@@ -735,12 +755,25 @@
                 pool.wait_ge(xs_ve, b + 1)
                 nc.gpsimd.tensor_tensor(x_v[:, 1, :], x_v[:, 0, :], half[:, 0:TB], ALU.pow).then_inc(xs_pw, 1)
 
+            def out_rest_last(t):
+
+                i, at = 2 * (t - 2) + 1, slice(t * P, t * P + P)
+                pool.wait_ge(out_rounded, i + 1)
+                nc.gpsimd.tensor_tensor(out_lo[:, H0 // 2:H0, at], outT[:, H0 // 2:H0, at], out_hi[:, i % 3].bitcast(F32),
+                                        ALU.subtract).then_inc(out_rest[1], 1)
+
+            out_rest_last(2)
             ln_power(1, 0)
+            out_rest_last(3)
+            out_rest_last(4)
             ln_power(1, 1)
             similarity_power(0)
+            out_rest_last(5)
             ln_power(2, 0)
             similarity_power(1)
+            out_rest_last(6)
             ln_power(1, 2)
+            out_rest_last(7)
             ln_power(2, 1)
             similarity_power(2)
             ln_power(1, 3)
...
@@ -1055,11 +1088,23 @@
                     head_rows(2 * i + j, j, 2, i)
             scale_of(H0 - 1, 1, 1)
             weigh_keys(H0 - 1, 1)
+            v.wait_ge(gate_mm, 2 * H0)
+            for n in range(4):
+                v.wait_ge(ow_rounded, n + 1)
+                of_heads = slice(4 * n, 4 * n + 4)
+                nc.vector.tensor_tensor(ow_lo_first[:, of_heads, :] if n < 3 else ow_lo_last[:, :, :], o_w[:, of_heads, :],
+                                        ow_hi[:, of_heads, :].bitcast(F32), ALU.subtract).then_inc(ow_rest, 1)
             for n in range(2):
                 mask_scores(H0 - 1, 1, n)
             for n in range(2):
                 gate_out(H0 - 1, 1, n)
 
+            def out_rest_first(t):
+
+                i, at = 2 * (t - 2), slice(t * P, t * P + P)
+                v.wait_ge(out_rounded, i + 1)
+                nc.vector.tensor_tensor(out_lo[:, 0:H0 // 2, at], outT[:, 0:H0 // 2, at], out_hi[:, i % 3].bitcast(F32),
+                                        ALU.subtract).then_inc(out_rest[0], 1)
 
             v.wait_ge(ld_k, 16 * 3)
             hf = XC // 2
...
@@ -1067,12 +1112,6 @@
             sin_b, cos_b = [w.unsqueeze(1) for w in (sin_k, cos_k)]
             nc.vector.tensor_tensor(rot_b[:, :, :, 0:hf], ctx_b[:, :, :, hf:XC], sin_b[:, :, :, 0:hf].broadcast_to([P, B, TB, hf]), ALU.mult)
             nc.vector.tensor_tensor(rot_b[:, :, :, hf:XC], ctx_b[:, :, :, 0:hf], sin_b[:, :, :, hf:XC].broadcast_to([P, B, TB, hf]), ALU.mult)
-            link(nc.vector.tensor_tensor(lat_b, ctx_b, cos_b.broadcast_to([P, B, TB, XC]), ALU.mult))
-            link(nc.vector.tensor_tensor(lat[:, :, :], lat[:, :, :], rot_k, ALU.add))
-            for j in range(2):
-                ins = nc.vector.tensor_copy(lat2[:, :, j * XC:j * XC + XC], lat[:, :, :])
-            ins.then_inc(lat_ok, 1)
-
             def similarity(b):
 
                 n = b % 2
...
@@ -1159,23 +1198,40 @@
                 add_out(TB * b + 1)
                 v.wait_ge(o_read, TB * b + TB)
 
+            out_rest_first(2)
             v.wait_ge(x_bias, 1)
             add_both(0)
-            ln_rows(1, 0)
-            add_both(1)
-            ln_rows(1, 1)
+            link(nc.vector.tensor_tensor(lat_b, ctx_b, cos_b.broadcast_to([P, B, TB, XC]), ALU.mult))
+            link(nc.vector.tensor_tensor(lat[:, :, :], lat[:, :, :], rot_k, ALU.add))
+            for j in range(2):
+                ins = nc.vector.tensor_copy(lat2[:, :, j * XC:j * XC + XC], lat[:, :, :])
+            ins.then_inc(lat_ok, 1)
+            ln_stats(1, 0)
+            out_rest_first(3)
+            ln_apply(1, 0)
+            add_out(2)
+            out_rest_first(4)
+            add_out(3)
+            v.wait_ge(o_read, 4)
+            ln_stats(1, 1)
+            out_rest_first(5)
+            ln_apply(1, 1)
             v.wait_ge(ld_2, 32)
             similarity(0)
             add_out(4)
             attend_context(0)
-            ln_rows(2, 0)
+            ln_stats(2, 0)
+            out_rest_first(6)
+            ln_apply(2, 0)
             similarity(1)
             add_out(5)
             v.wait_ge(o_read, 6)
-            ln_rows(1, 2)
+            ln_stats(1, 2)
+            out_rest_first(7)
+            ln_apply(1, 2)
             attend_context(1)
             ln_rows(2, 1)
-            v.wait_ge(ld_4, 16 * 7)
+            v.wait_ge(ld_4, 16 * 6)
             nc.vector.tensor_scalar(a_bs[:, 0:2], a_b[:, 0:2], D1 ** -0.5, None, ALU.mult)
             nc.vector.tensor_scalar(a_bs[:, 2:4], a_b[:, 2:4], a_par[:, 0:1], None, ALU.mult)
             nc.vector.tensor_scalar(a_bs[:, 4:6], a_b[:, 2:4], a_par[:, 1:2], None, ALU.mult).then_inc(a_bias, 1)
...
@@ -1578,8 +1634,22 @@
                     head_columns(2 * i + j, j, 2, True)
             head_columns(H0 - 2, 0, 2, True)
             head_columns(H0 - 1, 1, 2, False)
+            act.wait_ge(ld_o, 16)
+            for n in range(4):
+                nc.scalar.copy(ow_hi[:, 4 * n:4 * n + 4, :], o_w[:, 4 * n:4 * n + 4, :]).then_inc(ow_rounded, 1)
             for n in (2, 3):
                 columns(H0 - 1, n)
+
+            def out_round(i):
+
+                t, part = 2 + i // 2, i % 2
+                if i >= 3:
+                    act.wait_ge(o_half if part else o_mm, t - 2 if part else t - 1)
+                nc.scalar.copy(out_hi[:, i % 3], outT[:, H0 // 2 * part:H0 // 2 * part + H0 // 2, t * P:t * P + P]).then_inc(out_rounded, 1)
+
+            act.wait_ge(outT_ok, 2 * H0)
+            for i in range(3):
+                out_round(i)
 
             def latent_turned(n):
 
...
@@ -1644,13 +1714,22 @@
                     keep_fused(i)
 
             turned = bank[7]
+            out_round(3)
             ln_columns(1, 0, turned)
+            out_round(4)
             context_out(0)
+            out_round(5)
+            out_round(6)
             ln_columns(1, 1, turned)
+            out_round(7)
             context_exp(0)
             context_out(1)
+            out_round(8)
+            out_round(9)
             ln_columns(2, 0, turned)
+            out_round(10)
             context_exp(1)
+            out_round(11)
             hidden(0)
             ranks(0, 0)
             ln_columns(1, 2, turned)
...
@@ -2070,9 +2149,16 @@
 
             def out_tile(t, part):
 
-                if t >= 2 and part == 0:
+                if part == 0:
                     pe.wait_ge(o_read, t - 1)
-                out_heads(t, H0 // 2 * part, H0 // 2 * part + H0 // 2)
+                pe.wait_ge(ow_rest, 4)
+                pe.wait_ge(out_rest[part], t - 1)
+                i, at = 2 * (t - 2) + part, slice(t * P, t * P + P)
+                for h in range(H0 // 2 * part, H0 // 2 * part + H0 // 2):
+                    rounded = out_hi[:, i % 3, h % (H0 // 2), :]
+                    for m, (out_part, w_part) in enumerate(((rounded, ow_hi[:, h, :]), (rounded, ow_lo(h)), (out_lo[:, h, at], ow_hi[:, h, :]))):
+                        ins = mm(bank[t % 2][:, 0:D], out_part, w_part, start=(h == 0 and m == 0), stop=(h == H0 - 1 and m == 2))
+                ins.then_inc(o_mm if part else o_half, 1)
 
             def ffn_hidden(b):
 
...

-=-=-

Copy every line of the data where "slice" is found.

# RESPONSE AREA
+                i, at = 2 * (t - 2) + 1, slice(t * P, t * P + P)
+                of_heads = slice(4 * n, 4 * n + 4)
+                i, at = 2 * (t - 2), slice(t * P, t * P + P)
+                i, at = 2 * (t - 2) + part, slice(t * P, t * P + P)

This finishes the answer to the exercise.